『東京から考える』

東京から考える 格差・郊外・ナショナリズム (NHKブックス)

東京から考える 格差・郊外・ナショナリズム (NHKブックス)

東京の郊外では「ディズニーランド的なもの」と「国道16号的なもの」がせめぎあっている。やがては「国道16号的なもの」がすべてを覆い尽くし、我々はそこで東浩紀いうところの「動物」として生きることになるだろう。「もともと我々は動物なんだからそれでいいじゃないか」と東浩紀はいささか挑発的に居直るが、それに対して北田暁大はちょっと待てと押しとどめる。北田暁大って真面目なヒトだなぁと思う。でも彼が主張するのが下北沢の再開発反対では、ちょっとなんかなぁ…
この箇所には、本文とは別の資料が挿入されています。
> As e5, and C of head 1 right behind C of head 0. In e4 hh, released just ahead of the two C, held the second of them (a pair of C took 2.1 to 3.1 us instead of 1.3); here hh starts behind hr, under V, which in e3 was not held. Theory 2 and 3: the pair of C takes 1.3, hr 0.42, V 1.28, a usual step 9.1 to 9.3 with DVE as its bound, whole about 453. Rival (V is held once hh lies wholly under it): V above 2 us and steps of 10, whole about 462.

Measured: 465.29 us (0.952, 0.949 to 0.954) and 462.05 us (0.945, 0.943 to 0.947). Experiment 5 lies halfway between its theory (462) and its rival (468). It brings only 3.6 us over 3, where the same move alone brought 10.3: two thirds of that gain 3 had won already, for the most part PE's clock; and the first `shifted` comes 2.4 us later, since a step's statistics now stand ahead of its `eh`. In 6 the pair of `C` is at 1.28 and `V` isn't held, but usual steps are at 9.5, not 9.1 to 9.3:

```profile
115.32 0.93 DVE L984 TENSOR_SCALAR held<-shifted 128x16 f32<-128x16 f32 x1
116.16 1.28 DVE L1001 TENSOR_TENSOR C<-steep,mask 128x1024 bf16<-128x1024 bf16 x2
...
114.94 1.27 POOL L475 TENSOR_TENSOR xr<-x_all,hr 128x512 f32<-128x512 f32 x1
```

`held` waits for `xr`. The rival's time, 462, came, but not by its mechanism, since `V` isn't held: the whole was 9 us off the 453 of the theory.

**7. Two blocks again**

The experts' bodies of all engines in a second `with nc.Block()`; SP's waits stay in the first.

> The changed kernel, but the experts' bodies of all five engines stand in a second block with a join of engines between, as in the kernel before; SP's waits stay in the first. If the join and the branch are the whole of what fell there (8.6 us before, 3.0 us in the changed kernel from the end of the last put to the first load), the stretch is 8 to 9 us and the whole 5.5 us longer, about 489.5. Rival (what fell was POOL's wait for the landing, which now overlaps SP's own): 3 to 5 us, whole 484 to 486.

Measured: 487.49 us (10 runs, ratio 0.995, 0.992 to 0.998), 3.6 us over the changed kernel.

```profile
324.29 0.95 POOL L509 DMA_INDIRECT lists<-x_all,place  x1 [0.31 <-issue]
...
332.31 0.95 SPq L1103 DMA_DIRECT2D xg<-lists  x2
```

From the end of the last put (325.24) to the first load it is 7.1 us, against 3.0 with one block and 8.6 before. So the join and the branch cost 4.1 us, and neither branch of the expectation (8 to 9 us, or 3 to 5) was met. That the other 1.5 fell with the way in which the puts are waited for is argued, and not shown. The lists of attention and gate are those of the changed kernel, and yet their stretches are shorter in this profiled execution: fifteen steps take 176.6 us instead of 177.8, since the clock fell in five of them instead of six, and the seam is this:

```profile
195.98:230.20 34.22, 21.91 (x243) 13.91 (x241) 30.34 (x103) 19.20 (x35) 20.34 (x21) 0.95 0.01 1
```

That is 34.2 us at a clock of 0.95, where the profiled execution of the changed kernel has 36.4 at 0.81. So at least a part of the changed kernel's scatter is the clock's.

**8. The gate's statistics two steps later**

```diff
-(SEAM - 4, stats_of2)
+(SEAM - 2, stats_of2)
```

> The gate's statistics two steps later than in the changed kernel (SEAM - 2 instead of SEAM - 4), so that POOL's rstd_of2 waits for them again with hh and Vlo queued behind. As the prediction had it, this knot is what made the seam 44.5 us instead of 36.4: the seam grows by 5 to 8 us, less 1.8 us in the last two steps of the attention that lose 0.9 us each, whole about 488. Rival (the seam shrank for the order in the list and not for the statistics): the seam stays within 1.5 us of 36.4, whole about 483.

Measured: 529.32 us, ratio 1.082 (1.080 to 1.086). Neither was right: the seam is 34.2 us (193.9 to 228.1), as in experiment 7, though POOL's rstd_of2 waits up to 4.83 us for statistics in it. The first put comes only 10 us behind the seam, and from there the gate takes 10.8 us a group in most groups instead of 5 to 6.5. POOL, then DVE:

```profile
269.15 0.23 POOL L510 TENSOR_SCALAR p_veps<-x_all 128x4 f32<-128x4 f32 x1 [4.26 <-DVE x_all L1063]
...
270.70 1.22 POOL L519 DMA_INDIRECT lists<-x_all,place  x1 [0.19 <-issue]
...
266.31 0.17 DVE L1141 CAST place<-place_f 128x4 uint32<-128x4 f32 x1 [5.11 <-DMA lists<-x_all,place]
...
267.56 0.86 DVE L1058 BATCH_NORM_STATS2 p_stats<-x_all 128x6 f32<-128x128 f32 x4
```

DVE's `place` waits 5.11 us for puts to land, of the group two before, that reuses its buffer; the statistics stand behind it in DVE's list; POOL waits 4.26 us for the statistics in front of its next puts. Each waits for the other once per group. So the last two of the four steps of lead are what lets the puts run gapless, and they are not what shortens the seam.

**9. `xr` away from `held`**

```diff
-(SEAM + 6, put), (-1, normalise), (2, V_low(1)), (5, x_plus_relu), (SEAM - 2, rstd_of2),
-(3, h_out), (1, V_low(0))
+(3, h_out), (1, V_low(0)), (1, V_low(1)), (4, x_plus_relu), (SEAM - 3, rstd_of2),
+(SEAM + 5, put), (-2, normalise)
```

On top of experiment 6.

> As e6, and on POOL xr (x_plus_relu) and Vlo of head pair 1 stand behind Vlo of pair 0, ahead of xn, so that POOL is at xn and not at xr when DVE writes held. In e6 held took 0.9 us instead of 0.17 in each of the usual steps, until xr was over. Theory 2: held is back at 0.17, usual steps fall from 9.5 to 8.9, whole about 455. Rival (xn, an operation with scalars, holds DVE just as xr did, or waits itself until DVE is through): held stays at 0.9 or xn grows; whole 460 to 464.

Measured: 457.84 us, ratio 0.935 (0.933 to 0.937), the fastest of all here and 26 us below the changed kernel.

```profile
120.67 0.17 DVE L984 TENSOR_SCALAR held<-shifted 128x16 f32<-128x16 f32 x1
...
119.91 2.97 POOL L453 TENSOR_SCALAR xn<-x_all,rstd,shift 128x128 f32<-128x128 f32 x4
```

ここでいう「ディズニーランド的なもの」とはいわゆる「テーマパーク的なもの」一般を指している。東京の郊外に広がる新興住宅地も人々がホームドラマ的な「物語」を夢見ながら暮らす「ディズニーランド」に他ならないと東浩紀は指摘する。*1テーマパークに集う人々は現実の生を生きていない。「物語」を、それも多くの場合は他人から与えられた「物語」を演じているに過ぎない。それは「生活」ではなく「生活のシミュレーション」だ。
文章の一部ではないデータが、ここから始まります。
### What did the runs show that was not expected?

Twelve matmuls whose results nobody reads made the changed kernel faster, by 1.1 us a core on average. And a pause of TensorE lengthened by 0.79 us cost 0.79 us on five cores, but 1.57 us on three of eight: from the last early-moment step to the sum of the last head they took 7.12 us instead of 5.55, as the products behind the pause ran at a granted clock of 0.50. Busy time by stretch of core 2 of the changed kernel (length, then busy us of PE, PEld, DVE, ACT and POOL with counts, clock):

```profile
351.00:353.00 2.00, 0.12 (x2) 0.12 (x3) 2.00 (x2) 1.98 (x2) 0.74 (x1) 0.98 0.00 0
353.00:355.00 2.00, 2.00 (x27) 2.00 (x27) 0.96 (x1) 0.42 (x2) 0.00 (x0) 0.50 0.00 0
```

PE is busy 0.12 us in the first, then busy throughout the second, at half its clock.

「ディズニーランド的なもの」の虚構性を激しく憎悪する自分としては東浩紀の肩を持ちたくなる。いささか彼の言い分が極端に走った観念論の臭いがしていても…
レンタルビデオ屋とコンビニとショッピングモールが延々と建ち並ぶ「国道16号的な光景」とは岡崎京子が見つけ出した「平坦な戦場」と同じものなのではないかと自分は思う。つまり、何というか、市場経済に「差異」を(つまり「意味」を)収奪されたあとの荒野だ。
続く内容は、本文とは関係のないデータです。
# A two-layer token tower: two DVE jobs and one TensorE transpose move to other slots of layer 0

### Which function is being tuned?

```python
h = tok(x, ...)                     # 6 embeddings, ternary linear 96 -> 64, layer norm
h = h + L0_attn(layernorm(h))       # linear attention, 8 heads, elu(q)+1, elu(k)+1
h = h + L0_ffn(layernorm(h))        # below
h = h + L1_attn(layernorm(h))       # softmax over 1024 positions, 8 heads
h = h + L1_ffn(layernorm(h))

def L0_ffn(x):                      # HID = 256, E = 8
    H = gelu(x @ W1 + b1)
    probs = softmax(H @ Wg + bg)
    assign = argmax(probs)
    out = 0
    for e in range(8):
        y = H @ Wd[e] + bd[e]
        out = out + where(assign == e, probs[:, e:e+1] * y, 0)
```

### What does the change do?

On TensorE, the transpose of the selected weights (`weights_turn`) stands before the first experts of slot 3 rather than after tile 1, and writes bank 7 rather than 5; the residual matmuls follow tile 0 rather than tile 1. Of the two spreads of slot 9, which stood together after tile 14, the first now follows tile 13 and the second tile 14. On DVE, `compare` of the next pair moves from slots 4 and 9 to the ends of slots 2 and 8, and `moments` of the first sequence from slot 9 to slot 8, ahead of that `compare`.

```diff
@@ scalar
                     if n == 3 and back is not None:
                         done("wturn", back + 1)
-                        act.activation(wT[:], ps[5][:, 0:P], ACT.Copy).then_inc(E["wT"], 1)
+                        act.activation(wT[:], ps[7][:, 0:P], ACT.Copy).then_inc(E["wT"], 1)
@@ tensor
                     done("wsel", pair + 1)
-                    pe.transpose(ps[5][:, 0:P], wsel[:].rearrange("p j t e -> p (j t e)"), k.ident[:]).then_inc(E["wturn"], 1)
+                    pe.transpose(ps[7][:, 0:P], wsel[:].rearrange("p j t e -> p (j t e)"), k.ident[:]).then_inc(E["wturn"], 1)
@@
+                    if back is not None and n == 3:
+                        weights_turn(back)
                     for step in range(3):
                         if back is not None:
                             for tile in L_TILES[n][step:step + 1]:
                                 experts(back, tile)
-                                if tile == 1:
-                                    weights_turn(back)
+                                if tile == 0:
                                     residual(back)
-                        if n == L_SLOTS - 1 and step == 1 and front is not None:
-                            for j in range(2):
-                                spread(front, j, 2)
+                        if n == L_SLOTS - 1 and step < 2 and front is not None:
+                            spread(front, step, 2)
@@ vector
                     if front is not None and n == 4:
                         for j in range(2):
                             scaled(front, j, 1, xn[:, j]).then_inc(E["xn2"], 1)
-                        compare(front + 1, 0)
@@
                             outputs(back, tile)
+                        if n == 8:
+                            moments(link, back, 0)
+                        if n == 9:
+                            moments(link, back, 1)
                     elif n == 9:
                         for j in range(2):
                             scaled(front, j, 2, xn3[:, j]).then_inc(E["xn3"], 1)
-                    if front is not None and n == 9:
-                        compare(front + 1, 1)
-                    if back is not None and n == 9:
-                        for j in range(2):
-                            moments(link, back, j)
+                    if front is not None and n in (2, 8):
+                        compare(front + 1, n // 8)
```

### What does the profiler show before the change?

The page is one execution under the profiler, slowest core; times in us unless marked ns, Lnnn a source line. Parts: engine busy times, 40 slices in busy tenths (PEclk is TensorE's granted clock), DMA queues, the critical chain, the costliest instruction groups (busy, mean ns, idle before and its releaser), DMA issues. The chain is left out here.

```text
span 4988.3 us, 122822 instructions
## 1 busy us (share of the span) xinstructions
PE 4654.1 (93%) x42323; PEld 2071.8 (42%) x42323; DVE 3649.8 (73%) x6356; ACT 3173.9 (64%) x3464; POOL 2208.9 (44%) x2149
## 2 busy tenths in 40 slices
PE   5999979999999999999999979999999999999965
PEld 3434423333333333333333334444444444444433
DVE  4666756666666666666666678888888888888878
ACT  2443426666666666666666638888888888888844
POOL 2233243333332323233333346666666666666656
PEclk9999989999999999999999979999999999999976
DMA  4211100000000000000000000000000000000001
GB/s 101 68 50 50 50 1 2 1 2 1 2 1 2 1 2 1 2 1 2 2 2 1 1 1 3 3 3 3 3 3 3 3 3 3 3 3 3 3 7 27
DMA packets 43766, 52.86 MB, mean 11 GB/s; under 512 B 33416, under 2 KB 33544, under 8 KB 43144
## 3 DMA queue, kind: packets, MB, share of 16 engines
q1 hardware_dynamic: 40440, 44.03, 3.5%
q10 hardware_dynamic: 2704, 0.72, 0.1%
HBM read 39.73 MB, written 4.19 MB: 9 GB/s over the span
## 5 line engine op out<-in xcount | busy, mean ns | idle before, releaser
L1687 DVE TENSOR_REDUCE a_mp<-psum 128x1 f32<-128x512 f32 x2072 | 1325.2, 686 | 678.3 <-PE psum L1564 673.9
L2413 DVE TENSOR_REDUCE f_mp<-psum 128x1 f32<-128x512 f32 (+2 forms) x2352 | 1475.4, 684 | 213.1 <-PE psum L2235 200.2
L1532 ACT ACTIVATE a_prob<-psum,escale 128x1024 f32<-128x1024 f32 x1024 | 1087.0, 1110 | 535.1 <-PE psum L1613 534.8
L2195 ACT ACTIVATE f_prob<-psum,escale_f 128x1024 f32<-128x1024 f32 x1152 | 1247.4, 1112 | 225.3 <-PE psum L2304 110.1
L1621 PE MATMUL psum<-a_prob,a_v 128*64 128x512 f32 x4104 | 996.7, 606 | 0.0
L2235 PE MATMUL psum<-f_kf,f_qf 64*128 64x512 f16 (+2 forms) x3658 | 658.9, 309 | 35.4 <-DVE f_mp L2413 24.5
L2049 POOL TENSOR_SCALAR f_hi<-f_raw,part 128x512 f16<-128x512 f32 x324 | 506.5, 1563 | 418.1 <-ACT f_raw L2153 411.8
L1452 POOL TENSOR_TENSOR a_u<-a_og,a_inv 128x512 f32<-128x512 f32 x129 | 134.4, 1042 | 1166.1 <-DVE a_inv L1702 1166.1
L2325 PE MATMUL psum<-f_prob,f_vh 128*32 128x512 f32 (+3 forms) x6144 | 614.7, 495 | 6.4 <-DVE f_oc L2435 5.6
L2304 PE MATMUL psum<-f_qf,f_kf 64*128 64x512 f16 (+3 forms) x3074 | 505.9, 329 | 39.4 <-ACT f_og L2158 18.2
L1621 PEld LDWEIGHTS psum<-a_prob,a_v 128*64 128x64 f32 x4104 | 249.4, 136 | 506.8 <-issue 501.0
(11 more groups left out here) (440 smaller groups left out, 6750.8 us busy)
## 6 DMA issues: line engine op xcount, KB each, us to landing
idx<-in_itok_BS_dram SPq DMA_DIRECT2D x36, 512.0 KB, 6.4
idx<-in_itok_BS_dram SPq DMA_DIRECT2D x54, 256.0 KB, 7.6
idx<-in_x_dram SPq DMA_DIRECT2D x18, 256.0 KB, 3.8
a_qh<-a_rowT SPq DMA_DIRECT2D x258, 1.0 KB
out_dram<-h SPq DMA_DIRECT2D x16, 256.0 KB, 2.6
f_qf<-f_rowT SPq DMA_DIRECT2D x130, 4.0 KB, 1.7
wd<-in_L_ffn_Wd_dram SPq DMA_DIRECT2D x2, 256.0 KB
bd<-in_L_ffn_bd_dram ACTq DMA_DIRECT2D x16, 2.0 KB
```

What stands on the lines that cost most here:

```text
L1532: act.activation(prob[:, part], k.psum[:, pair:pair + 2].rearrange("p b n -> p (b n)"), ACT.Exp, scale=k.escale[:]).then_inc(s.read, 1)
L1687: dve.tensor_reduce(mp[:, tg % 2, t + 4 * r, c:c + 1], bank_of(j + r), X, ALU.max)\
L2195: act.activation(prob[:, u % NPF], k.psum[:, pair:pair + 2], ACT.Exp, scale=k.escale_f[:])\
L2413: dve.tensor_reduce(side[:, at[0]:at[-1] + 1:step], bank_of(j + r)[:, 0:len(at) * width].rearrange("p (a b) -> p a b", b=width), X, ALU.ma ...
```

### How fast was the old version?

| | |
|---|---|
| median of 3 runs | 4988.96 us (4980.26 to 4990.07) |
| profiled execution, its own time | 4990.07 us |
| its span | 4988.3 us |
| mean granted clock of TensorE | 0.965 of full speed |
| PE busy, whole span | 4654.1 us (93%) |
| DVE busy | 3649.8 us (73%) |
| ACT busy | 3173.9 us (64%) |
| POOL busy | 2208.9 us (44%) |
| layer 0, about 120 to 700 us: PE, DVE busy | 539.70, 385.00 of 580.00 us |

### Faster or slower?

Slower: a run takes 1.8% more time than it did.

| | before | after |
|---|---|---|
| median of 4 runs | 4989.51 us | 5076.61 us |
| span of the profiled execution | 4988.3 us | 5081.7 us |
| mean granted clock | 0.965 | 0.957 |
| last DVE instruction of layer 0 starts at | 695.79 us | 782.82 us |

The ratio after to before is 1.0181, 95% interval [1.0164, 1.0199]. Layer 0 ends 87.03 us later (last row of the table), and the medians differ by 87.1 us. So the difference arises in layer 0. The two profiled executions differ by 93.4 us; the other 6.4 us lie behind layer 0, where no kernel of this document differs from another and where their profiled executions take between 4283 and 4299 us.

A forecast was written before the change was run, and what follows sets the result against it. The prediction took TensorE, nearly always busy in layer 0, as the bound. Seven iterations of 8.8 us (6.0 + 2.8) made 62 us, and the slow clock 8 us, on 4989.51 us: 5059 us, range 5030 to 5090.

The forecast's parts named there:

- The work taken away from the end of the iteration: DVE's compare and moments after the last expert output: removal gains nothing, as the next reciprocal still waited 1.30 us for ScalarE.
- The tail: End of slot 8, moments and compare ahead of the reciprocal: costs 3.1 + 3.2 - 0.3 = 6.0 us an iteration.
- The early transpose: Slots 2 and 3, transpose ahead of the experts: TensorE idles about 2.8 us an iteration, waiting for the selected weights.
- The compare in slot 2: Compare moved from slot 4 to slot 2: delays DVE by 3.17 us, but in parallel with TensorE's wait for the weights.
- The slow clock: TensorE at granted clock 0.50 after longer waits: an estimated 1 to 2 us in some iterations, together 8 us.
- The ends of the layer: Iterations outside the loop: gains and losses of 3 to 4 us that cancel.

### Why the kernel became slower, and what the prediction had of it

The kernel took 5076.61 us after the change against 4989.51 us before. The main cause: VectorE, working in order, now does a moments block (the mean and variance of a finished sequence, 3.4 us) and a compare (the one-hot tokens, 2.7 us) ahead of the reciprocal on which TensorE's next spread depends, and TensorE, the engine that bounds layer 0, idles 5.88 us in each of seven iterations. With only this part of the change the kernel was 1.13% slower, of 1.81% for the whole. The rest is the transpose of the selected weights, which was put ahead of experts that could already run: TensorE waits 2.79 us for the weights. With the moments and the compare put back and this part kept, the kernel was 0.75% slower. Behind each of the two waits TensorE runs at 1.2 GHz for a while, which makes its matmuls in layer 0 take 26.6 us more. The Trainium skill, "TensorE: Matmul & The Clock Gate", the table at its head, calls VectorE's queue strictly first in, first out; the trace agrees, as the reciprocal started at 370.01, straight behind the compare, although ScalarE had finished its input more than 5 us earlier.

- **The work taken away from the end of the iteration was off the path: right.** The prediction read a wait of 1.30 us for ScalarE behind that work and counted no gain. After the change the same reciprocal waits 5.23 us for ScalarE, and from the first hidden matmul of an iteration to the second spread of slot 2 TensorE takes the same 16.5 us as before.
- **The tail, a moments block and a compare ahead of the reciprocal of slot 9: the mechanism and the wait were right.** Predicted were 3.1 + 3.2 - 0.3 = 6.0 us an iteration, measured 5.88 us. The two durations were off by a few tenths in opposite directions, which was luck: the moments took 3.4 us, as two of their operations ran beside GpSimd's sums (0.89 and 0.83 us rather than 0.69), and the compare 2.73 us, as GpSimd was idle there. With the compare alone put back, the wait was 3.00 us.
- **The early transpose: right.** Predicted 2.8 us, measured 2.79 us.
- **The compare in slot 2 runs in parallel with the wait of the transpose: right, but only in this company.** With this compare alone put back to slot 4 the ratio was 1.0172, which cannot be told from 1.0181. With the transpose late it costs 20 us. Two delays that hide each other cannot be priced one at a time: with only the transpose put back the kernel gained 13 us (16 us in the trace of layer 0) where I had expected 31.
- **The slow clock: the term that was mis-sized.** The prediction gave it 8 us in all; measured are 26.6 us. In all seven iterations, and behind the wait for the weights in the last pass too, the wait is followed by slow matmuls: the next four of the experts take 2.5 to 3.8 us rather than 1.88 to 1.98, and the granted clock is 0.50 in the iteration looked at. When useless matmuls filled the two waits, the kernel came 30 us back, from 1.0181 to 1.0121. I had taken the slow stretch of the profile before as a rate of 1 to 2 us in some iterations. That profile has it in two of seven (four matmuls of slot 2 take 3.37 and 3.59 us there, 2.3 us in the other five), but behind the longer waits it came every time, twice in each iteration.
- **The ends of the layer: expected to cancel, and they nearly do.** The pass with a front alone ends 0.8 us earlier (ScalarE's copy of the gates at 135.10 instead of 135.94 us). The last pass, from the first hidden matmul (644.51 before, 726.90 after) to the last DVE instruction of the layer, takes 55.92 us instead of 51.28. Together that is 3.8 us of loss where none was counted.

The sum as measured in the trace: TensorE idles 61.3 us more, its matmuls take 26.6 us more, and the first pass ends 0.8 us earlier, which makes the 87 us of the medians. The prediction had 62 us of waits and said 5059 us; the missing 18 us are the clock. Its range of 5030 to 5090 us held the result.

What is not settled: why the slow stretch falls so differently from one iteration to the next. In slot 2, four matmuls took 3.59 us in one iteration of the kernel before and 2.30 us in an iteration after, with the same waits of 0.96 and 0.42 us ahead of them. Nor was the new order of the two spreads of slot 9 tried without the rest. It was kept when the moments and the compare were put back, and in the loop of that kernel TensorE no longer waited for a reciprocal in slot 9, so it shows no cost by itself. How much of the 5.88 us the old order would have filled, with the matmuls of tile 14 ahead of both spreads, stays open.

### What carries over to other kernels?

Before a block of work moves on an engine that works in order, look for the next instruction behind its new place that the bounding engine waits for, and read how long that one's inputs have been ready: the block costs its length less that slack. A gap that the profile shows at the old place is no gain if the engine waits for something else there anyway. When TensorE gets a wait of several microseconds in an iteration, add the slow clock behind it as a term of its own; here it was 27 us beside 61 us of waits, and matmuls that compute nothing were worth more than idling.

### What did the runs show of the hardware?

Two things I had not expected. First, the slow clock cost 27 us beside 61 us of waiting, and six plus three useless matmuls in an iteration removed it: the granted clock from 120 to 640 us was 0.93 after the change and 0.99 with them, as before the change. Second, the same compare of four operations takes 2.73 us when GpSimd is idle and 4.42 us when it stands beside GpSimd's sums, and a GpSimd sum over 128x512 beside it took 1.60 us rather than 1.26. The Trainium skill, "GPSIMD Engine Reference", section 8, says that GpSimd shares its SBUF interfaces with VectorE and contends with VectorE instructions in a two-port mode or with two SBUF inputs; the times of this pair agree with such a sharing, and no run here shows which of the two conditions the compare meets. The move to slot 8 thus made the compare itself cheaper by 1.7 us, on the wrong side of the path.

そんな世界でも我々は生きていけるのだという「希望」を描いた作品が『リバーズ・エッジ』という作品なのだと自分は理解しているのだが、あの作品の中に生きる人々が東浩紀言うところの「動物」なのかどうかは正直言ってよく分からない。
もっとも、こんな「読み方」もいわゆる「誤読」、というか単なる「思い込み」なのかもしれないけれど…

*1:彼にいわせれば荻窪辺りの中央線沿線もサブカル・テーマパークということになるのだが、これには笑ってしまった。座布団十枚!